The most abundant tocopherol in durum wheat (Triticum turgidum) was α-tocopherol (approximately: 10 µg/g dm), the most abundant tocotrienol was β-tocotrienol (approximately: 30 µg/g dm). The β-tocotrienol/tocopherol ratio was 3 (Hidalgo et al, 2006).

A review on tocopherols in wheat (common, durum, soft, einkorn and dinkel wheat) report a variation between 7 and 20 mg/kg for α-tocopherol, 2 and 10 mg/kg for β-tocopherol, 3 and 25 mg/kg for α-tocotrienol and 15 and 80 mg/kg for β-tocotrienol (Tiwari and Cummins, 2009).
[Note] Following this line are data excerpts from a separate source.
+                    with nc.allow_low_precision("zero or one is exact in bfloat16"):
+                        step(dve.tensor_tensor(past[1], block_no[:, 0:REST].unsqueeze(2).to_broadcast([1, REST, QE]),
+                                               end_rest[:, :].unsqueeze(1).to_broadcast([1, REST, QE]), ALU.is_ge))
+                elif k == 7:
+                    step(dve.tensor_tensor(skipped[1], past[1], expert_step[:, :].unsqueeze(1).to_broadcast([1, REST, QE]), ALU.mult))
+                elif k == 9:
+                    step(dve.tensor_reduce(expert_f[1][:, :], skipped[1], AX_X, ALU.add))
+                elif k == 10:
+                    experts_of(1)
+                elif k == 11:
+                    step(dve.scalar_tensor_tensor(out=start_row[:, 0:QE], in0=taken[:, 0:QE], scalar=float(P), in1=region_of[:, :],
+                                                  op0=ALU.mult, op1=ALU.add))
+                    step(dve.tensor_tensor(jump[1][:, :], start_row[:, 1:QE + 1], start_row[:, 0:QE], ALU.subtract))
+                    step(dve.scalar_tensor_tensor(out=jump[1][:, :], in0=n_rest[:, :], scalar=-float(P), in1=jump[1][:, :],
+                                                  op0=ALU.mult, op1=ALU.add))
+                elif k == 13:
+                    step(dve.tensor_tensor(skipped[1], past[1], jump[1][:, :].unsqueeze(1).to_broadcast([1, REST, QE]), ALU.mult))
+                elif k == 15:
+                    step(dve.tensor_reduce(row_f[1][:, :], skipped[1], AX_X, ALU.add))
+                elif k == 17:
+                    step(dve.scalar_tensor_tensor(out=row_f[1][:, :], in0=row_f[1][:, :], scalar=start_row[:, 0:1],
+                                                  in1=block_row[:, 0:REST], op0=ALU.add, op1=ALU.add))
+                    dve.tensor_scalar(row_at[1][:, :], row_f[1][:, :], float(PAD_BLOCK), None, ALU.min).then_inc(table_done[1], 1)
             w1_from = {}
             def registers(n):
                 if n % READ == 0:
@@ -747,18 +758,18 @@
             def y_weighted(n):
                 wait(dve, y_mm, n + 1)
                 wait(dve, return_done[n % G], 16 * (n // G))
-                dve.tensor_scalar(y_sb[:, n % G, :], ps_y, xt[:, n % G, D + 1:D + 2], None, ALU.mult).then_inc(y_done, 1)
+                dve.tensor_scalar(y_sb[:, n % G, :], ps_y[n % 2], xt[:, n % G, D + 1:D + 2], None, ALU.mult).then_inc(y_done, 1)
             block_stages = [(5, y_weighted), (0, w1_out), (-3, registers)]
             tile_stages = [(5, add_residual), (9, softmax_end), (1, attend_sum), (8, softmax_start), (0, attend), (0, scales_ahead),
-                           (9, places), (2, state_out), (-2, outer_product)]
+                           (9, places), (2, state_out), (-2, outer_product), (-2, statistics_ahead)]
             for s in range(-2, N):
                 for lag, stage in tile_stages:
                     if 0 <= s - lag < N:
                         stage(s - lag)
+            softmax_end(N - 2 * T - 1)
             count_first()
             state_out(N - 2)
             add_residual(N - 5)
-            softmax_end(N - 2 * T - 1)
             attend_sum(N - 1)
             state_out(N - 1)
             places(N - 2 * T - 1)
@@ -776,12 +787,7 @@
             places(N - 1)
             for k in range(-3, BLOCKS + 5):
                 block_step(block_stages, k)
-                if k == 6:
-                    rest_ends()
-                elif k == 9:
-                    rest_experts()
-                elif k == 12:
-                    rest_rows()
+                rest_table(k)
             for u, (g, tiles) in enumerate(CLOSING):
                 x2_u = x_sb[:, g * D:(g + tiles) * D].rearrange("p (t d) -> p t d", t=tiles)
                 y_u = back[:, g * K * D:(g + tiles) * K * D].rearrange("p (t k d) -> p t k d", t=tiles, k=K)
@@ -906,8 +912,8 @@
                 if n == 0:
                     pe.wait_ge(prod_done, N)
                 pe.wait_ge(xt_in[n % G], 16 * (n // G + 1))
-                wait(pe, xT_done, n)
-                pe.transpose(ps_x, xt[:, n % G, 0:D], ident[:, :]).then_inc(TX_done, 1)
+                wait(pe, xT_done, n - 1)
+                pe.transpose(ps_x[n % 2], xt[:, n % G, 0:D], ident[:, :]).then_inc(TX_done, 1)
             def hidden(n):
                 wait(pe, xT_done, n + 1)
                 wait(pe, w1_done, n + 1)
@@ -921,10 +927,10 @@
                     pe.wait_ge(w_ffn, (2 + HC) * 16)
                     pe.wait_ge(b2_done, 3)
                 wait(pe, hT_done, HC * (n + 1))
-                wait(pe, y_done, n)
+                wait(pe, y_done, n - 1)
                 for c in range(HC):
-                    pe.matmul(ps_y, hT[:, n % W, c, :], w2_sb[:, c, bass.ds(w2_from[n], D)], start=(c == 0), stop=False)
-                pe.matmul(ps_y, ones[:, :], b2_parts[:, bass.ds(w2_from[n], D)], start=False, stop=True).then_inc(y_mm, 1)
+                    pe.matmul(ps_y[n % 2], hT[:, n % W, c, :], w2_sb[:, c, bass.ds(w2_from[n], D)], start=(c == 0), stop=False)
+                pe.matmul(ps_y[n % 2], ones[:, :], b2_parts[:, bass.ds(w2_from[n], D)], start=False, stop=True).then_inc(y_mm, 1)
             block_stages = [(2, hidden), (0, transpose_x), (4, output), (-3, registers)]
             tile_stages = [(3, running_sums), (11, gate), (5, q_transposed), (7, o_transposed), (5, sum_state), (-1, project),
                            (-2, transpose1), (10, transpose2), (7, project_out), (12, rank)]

They also report that tocopherols and β-tocotrienol is most abundant in the germ and that the tocotrienols are abundant also in the pericarp, aleurone layer, sub-aleurone layer and the endosperm. The level of accumulation of tocopherols is influenced by several factors such as geno-type, environment, agronomic inputs and the interaction of these factors (Tiwari and Cummins, 2009). This large variation in amount clearly indicates that the to-copherol and tocotrienol content varies among wheat species.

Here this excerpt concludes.